In the Low Countries, a continuous tradition of grisaille painting can be traced from Early Netherlandish painting to Martin Heemskerck (1498–1574), Pieter Brueghel the Elder (Christ and the Woman Taken in Adultery, 1565) and Hendrik Goltzius, and through the copious output of Adriaen van de Venne, to the circle of Rembrandt and Jan van Goyen.
Portions of the ceiling frescoes of the Sistine Chapel are executed in grisaille, as is the lower section of the great staircase decoration by Antonio Verrio (1636 – 1707) at Hampton Court.
Grisaille, while less widespread in the 20th century, persists as an artistic technique. Pablo Picasso's painting Guernica (1937) stands as a prominent example.
Contemporary American painter Hugo Bastidas has become known for black-and-white paintings that imitate the effect of grisaille and often resemble black-and-white photographs. His medium- and large-scale paintings feature contrasting zones of high and low detail.[2] [3]
With the 20th century's emphasis on direct (alla prima) painting, the grisaille technique lost favour with artists of the period. This historic method is still incorporated into the curriculum of some private ateliers.
Two modern adaptations of grisaille techniques are often used in miniature painting, and they are called Chop or Slap Chop and Zenithal Priming/Highlighting. Both have recently gained popularity due to the advent of contrast/speed paints, a type of acrylic paint with characteristics somewhat between acrylic ink and standard acrylic paint. After application of the grisaille undercoat, the miniature is painted with contrast/speed paints in the desired colour scheme. As these paints are translucent, this emphasises the highlights while leaving the recesses dark, imitating natural shadows to scale.
For Slap Chop, models are primed in a dark base colour, usually black, and then dry brushed twice, once very heavily in a midtone (usually a grey) and then, with a much lighter touch, a light tone (the standard being titanium white). This approach is comparatively labour intensive.
Zenithal Priming/Highlighting, so called because it imitates a light source emanating from the zenith above the miniature, is accomplished by priming the model in a dark tone or midtone, then at a 45° angle from the sides with a midtone in the first case, then from straight below with a dark tone in the latter, and finally, from the zenith, with a light tone. This technique has the advantage of speediness. However, the use of an airbrush is often recommended to avoid a "chalky" appearance on models, especially when using white primer, as rattle-can paints have a tendency to dry midair under suboptimal conditions, and are much harder to control. Thus the Zenithal method can require an initial investment several times that of the Slap Chop technique, which only calls for a few large, soft brushes and the correct paints.
The term is also applied to monochrome painting in other media such as those involving enamels, in which an effect similar to a relief in silver may be intended. Grisaille is also common in stained glass, as the need for sections in different colours is greatly reduced, such as York Minster's Five Sisters window. Portions of a window may be done in grisaille using, for example, silver stain or vitreous paint, while other sections are coloured glass.

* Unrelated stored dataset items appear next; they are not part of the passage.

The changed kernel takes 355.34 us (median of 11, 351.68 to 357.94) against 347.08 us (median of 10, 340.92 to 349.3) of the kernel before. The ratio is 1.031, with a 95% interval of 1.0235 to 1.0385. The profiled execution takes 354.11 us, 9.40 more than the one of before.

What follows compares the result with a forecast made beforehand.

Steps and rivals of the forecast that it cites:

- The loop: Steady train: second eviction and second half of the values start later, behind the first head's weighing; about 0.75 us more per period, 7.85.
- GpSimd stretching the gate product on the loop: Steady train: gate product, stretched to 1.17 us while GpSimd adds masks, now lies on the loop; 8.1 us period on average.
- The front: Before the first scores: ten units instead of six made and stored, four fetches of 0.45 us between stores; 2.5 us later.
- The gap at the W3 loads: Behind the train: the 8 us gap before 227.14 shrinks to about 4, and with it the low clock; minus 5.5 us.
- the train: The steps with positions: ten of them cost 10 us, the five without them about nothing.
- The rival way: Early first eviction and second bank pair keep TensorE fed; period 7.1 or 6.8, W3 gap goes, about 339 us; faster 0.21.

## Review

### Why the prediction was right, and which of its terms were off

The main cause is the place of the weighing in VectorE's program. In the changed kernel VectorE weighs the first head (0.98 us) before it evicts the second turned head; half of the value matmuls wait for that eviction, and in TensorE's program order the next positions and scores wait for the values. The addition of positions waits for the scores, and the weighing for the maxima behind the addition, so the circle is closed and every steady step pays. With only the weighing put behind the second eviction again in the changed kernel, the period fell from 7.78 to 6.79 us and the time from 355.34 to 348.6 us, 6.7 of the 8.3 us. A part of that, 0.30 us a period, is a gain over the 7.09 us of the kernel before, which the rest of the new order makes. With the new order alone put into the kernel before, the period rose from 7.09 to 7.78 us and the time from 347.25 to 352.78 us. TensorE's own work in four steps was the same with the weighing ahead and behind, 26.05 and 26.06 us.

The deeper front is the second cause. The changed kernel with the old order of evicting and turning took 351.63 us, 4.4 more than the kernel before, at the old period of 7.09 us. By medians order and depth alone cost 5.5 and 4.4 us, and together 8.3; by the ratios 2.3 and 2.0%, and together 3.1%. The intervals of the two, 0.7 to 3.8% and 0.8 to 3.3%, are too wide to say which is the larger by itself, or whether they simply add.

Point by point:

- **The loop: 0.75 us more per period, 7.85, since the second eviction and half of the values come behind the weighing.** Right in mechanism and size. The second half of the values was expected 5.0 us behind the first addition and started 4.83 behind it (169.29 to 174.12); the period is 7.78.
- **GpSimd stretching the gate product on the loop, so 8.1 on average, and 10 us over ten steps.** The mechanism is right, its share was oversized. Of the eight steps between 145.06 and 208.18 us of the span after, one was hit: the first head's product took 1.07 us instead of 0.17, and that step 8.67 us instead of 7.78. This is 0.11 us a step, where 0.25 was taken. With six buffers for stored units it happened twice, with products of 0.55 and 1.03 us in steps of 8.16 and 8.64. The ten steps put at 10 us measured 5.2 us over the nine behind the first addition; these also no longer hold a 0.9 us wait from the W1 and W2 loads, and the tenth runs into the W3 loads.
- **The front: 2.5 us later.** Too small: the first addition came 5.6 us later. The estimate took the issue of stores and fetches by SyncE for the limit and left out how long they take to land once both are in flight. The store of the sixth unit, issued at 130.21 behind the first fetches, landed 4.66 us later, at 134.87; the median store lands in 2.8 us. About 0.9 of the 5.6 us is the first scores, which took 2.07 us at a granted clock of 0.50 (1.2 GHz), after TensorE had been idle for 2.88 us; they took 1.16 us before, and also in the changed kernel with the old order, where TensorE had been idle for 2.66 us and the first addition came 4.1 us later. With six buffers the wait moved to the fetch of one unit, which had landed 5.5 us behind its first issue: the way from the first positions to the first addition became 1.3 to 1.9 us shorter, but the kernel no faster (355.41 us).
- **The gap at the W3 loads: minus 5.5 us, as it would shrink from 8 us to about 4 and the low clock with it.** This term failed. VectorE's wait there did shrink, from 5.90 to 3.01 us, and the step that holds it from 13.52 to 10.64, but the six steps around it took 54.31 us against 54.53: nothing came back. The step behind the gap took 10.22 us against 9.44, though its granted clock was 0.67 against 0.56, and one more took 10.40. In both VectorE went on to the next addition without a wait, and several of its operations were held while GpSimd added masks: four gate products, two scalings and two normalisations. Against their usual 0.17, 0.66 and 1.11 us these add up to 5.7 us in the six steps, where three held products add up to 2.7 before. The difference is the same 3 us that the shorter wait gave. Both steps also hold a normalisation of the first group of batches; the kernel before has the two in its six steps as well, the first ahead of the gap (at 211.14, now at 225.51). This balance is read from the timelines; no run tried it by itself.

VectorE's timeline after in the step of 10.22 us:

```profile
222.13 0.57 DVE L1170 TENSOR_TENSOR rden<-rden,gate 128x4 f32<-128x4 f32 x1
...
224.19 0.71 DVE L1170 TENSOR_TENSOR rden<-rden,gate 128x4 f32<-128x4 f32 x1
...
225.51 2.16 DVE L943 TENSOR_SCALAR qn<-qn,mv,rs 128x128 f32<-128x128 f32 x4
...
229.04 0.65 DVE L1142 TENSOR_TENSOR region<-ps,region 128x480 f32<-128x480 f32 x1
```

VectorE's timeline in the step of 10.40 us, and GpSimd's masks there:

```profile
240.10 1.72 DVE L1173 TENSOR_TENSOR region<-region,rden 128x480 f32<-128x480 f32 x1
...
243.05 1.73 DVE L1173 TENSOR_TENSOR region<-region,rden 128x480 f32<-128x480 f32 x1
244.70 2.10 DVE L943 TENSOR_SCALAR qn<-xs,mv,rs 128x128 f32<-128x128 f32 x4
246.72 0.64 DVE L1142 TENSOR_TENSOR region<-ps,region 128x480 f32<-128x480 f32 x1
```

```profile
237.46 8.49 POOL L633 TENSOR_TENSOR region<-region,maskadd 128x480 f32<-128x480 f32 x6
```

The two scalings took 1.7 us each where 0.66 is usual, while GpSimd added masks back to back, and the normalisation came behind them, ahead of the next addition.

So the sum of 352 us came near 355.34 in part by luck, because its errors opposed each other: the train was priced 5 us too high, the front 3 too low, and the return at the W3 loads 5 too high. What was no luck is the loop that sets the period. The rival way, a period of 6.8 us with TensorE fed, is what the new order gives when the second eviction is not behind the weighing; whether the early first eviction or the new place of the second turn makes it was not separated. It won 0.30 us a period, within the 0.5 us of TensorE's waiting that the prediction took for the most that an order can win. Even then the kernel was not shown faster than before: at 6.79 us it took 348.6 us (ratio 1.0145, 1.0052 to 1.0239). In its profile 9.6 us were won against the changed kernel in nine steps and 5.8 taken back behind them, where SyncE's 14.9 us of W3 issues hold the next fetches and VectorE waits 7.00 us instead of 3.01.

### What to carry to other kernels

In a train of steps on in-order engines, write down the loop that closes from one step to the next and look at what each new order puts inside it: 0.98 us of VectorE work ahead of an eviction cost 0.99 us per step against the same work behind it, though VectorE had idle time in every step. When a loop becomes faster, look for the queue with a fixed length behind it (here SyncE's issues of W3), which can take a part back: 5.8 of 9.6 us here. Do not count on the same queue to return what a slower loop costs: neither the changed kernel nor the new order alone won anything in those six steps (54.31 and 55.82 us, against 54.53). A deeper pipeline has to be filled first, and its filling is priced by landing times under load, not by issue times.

Monochrome work is sometimes executed in colours other than grey: a brunaille is a painting executed entirely or primarily in shades of brown, while a verdaille is the same for green. Such works are said to have been painted en brunaille or en verdaille, respectively.[4] [5]
Brunaille and verdaille painting both have their roots in 12th century stained glass made for Cistercian monasteries, which prohibited the use of coloured art in 1134. The term "brunaille" was first used to refer to all-brown paintings in the 17th century.